● **TRY IT**:
Across all lines of the entries, tally those with the word "base" in them. The reply is the tally, by itself.

● **DATA IN THIS EXERCISE**:
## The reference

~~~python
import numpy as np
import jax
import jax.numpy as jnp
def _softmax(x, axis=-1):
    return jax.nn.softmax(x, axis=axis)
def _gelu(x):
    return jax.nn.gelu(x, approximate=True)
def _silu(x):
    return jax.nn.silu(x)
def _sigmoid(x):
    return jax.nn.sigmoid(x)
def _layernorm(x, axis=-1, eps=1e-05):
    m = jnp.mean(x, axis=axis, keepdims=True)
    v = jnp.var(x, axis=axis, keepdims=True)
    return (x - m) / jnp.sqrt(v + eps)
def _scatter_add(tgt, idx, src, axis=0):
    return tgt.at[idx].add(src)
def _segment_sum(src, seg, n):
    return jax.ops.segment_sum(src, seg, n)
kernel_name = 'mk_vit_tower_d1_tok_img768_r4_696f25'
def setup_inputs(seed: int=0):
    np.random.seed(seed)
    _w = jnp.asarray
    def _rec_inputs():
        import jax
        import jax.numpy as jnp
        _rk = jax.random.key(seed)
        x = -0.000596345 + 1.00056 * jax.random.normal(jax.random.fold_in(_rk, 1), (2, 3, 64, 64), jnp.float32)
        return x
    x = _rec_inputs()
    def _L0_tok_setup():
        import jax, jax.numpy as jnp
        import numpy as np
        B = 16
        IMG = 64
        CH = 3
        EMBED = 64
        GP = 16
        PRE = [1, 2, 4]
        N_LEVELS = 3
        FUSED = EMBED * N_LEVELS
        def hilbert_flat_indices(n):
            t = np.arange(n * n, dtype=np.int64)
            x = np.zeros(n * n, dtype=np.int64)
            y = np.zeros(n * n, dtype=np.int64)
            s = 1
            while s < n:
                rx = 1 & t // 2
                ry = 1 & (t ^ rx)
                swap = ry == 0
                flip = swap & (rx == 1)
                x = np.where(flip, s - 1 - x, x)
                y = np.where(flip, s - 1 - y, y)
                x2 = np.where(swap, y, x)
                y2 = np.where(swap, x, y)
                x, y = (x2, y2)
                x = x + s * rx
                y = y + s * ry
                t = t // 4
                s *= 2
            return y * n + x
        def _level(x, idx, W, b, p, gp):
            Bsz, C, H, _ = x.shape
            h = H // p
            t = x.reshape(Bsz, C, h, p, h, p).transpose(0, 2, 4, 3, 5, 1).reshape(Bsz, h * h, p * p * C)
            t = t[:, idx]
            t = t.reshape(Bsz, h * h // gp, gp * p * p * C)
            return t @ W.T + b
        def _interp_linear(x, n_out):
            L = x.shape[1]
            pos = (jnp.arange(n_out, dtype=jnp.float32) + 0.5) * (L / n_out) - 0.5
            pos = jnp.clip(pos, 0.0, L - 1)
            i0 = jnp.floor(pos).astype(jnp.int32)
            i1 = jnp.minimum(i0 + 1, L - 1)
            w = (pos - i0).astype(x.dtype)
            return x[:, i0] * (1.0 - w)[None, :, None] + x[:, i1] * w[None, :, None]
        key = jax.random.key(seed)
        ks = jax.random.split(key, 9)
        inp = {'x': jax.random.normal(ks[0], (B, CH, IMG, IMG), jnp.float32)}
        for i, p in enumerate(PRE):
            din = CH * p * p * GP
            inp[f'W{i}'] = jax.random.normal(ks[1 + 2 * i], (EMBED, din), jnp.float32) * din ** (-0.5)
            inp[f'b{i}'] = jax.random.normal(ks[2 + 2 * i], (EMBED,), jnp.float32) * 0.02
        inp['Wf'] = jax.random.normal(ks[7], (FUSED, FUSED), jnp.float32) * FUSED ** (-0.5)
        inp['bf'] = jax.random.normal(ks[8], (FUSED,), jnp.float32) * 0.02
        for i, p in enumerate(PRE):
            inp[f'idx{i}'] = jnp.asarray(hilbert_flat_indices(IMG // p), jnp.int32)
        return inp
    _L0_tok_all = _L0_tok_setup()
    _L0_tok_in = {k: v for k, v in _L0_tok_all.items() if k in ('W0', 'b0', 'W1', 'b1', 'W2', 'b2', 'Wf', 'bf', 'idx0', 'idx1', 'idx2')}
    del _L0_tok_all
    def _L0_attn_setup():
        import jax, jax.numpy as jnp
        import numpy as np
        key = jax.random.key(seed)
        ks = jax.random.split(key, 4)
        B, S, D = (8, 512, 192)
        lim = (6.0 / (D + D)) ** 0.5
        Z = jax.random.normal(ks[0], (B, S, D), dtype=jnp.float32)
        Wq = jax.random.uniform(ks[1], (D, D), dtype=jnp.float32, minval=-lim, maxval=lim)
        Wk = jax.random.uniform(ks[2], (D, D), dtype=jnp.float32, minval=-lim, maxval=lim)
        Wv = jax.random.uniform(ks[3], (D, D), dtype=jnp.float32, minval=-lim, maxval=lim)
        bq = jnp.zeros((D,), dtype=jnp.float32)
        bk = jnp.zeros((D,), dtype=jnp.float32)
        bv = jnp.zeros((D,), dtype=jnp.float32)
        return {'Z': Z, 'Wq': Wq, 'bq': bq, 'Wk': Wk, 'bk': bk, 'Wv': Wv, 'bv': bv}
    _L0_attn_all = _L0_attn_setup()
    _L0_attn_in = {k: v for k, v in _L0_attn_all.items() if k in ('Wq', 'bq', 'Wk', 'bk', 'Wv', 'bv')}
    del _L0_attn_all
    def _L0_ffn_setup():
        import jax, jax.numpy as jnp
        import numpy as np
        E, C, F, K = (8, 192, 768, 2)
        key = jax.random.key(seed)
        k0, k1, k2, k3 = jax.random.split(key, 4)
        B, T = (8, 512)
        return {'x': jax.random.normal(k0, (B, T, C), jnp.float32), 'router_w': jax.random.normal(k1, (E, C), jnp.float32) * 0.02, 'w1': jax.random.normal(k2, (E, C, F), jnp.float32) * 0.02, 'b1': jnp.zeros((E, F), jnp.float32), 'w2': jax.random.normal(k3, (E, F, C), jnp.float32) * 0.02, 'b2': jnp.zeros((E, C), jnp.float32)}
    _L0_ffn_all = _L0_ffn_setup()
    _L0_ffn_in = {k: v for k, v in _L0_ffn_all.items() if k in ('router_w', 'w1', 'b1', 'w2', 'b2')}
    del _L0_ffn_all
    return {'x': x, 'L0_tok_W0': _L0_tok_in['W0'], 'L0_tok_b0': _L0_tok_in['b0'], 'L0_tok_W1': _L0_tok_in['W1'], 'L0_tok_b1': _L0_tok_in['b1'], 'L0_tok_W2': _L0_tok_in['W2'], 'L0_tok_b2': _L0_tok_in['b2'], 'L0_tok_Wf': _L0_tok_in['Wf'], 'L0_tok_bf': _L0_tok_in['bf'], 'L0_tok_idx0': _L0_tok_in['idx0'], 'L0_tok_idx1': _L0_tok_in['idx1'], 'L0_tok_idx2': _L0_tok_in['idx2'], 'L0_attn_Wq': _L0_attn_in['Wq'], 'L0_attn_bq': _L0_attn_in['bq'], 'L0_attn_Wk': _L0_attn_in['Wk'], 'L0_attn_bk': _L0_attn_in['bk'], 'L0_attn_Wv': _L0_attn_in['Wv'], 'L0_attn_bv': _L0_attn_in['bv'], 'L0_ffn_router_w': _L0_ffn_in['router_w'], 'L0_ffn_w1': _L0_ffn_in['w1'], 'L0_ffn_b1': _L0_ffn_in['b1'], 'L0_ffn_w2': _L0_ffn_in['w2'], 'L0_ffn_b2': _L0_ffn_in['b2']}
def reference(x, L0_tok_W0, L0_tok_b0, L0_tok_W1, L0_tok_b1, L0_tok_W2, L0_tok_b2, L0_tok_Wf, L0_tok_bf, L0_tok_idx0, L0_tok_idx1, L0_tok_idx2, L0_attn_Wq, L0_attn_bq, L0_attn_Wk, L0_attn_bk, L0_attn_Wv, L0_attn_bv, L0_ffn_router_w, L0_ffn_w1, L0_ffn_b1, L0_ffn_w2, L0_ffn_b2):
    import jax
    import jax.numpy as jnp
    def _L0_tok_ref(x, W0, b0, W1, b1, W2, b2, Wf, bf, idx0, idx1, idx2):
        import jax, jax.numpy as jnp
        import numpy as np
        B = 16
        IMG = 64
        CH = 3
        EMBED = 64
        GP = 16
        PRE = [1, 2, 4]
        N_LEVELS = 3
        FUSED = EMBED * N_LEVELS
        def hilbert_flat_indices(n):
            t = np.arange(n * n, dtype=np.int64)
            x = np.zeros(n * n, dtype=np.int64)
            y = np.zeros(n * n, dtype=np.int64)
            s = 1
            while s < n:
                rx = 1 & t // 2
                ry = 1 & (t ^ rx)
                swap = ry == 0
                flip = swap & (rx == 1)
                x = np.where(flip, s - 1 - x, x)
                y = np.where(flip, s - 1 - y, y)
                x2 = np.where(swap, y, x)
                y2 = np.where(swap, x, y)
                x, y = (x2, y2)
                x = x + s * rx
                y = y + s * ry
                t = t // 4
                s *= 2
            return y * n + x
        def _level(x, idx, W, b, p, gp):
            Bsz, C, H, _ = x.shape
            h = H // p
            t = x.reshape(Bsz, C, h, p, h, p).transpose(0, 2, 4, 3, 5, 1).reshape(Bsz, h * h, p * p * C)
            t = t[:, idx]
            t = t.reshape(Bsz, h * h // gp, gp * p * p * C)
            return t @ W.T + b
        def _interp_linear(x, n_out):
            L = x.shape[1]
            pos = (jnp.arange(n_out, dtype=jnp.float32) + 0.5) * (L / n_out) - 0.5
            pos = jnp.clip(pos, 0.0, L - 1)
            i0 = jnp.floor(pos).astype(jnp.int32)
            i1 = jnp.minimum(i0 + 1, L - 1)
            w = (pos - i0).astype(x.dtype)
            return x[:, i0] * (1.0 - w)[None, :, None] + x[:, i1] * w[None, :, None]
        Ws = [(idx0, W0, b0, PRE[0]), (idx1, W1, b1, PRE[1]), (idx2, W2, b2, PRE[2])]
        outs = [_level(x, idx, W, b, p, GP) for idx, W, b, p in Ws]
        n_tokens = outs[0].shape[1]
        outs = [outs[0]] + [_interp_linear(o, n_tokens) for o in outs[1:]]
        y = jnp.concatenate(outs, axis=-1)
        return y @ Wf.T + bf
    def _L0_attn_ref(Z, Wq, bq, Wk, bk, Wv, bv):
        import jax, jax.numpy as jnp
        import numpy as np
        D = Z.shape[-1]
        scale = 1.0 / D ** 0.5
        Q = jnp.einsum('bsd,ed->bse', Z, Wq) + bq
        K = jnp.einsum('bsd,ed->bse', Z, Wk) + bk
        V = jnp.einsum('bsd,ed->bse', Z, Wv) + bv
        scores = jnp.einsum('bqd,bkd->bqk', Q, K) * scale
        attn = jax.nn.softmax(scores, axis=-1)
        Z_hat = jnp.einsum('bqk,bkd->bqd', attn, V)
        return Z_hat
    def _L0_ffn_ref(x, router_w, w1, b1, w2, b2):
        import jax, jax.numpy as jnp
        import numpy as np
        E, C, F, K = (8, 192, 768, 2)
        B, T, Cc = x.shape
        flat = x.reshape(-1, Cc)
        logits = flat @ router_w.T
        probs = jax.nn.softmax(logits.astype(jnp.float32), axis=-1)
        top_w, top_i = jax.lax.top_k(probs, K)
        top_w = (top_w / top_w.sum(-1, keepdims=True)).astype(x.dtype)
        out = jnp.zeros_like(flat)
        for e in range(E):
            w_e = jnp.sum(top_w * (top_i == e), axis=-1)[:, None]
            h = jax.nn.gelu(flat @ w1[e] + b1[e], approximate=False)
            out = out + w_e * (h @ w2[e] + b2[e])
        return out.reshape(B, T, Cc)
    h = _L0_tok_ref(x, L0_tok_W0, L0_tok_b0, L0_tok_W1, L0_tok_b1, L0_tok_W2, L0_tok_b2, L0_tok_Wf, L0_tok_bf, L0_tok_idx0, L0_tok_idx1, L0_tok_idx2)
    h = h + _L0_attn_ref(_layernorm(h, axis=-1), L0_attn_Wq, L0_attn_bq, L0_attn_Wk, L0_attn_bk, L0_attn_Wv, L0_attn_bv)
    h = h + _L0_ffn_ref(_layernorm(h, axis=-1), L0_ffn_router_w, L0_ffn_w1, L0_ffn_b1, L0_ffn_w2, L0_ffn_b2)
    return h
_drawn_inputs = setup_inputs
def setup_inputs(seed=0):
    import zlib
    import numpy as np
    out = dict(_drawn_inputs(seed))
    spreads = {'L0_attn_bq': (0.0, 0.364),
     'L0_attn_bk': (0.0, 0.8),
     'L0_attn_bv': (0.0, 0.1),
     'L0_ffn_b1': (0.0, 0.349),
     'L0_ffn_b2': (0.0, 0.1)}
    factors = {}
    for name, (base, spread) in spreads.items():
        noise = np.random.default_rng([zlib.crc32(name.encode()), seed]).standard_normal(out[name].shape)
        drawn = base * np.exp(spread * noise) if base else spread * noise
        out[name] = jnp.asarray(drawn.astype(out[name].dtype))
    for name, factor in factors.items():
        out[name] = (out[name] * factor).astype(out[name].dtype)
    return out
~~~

● **OUTPUT OF THE EXERCISE**:
2